Azlan Sells First 3PAR Storage System To Strawberry
Reseller takes delivery of StoreServ 7000 system from Azlan, as SoftCat drives its own marketing plans
Azlan has sold what it claimed is the first 3PAR StoreServ 7000 advanced storage system barely days after its official launch. The storage system, suitable for data centre or cloud services, is heading over to HP reseller Strawberry Global Technology.
Alex Brown, managing director of Strawberry said that the way the 7000 series is packaged and priced has “made it an incredibly compelling offering for customers who need an efficient and scalable storage solution”.
“We anticipate this new product launch will have a huge impact and significantly increase HPs position in this market,” he added.
Popular platform
Azlan held a special preview of the server in London in November and said the event was over-subscribed. Since then the firm claimed that it has received a “flood of enquiries” about the system.
Nigel Dunn, director of Azlan UK and Ireland, said that he expected this order to be the first of many.
“By bringing Fibre Channel technology and Tier 1 features within the reach of SMB customers for the first time, the HP 3PAR StoreServ 7000 breaks new ground,” he said. “It’s the first storage solution to really offer enterprise-class capabilities to mid-sized organisations.”
According to Azlan, the 7000 storage system allows users to spend less time managing storage and get more features for less, without sacrificing performance or future scalability. The firm said the system also guarantees to double virtual machine density; with hardware-assisted thin storage, the 7000 is the only platform that guarantees a 50 percent reduction in capacity requirements.
SoftCat purrchase
Strawberry Global Technology may not be the only UK reseller to have received the 7000 Storage System.

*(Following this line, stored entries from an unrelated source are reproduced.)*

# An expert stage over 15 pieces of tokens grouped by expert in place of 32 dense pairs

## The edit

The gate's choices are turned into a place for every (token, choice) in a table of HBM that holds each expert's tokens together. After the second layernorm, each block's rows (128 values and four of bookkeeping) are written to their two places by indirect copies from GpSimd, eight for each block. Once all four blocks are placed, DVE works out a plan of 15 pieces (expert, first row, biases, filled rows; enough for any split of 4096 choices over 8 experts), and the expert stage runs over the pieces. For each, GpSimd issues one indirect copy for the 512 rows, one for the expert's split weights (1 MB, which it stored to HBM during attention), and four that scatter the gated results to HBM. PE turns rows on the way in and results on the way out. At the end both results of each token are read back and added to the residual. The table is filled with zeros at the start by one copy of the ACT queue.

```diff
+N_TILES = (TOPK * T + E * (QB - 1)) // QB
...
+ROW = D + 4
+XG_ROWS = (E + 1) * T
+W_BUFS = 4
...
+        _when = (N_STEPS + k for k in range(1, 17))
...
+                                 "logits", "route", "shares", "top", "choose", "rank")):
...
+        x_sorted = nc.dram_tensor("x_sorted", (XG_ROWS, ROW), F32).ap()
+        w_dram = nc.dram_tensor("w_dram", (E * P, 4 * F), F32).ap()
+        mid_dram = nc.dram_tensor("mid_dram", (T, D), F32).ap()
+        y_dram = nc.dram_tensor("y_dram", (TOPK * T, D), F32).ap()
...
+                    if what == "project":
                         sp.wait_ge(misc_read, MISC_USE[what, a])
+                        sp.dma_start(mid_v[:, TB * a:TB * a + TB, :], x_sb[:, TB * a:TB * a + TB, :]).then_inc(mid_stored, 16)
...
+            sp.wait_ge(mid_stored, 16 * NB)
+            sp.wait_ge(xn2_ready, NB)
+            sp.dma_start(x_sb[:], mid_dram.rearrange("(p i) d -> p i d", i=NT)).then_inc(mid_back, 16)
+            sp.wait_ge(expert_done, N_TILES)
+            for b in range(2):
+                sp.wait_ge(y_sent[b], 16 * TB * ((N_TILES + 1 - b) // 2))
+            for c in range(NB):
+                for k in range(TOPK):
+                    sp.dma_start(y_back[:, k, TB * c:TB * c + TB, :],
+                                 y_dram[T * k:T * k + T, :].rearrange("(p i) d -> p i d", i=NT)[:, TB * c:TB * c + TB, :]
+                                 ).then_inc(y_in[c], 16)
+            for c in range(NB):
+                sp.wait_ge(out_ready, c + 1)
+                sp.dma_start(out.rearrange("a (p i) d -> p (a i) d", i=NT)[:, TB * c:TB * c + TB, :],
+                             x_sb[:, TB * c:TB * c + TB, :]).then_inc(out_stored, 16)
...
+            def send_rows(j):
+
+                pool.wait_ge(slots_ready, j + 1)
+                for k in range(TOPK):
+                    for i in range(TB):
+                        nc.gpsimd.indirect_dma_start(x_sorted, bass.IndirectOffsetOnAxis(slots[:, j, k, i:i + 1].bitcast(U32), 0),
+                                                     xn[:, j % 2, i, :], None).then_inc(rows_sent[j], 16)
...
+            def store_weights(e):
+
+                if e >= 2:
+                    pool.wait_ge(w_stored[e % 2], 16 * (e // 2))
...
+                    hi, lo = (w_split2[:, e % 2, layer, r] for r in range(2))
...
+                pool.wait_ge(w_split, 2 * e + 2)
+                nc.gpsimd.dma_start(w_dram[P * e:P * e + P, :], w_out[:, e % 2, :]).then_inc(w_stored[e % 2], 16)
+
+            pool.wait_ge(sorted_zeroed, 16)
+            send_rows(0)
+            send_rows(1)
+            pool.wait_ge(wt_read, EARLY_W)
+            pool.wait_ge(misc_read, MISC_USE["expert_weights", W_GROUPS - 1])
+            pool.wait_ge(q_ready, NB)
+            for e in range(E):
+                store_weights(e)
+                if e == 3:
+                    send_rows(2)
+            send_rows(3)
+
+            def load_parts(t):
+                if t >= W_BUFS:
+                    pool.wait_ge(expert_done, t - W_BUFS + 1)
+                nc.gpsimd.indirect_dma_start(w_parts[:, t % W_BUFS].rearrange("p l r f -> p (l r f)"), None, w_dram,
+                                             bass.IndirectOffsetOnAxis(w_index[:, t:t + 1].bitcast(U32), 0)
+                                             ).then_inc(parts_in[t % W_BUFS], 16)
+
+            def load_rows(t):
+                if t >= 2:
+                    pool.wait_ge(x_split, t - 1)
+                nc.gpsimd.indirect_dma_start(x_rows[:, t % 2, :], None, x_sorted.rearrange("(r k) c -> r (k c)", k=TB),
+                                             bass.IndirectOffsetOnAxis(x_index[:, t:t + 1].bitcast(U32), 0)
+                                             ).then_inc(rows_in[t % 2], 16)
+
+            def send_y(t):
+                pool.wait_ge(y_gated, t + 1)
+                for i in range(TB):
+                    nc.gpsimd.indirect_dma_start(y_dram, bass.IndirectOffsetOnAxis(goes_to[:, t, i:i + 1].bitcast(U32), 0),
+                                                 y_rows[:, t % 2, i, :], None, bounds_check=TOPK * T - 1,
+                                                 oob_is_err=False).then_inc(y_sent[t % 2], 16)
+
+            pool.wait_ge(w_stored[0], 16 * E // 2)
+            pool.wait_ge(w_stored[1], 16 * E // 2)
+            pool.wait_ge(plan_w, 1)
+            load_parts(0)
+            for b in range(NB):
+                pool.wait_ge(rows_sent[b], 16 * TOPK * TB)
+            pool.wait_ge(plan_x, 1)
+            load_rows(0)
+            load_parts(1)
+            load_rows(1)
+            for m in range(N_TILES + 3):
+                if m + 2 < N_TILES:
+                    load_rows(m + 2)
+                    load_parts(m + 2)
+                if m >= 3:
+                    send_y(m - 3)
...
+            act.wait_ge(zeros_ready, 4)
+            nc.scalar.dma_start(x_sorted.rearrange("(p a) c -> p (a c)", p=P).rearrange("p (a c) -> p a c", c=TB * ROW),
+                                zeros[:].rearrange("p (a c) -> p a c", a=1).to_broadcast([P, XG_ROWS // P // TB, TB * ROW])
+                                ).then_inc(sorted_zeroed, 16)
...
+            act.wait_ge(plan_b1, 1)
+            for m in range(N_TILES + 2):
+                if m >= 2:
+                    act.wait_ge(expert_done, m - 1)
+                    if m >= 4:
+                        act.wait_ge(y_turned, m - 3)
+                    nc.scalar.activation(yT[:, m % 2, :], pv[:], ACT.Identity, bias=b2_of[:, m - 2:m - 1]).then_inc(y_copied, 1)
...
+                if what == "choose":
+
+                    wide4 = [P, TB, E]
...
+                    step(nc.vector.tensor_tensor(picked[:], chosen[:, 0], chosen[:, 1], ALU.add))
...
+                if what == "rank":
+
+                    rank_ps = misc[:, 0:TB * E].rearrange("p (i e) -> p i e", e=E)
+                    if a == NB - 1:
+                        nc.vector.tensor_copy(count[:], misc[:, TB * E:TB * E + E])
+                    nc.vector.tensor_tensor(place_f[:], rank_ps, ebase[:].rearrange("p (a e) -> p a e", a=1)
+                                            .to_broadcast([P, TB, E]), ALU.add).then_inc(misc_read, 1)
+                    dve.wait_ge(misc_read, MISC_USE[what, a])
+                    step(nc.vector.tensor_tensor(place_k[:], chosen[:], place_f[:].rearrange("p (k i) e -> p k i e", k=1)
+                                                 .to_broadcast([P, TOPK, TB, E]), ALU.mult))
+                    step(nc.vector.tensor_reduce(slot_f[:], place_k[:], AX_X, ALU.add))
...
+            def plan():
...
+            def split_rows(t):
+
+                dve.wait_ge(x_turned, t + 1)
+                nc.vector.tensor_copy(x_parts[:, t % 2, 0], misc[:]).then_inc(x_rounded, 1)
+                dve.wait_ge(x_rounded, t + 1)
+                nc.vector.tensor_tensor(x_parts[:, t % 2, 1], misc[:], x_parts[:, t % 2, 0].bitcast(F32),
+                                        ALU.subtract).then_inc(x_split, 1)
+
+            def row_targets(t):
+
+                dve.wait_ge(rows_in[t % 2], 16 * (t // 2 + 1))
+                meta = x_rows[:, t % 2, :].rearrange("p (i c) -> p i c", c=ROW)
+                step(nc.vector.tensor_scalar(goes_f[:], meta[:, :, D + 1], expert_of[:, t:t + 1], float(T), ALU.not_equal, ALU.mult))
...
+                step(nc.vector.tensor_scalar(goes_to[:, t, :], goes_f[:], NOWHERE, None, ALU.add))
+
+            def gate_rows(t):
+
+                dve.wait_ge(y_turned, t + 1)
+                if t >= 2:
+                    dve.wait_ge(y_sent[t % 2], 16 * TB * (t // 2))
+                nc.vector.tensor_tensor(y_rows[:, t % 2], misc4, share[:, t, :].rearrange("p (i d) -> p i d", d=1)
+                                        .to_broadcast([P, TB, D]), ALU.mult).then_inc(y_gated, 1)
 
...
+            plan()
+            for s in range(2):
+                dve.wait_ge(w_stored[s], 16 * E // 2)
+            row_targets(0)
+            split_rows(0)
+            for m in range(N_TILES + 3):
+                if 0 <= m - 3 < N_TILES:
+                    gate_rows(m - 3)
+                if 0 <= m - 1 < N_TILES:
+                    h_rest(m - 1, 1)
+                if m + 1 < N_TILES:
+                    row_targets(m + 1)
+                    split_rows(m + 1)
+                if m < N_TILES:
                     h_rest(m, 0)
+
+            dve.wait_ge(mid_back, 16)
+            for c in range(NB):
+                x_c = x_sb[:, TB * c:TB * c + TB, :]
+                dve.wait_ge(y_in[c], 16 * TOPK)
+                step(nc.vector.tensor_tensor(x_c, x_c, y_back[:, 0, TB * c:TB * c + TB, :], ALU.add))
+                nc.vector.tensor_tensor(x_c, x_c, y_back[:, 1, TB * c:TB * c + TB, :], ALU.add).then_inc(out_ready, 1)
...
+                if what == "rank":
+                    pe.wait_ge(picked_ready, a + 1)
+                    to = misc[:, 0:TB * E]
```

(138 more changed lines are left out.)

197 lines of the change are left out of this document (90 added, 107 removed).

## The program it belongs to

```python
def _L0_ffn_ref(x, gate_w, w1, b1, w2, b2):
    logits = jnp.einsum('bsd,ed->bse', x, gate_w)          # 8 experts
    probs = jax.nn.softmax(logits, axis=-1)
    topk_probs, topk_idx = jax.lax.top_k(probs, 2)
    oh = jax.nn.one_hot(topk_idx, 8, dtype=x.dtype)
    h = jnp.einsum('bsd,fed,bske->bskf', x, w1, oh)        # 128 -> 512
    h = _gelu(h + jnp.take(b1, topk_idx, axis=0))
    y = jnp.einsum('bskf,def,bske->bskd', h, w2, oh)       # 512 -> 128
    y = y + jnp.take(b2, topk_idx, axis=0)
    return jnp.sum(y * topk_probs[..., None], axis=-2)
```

UK reseller SoftCat has a demo unit on order.
Sam Routledge, Softcat solutions director said the company has used 3PAR as the storage platform for its CloudSoftCat infrastructure which has “rapidly scaled to more than 200 customers, including all of our own IT.”
He added that it was “great news that customers with serious IT needs but less serious budgets can now get access to this technology, which is in use at four of the top five largest hosting providers”.
He said on his blog that customers that did not want to spend capex on a disaster recovery site could replicate to the 3PAR-powered CloudSoftCat platform.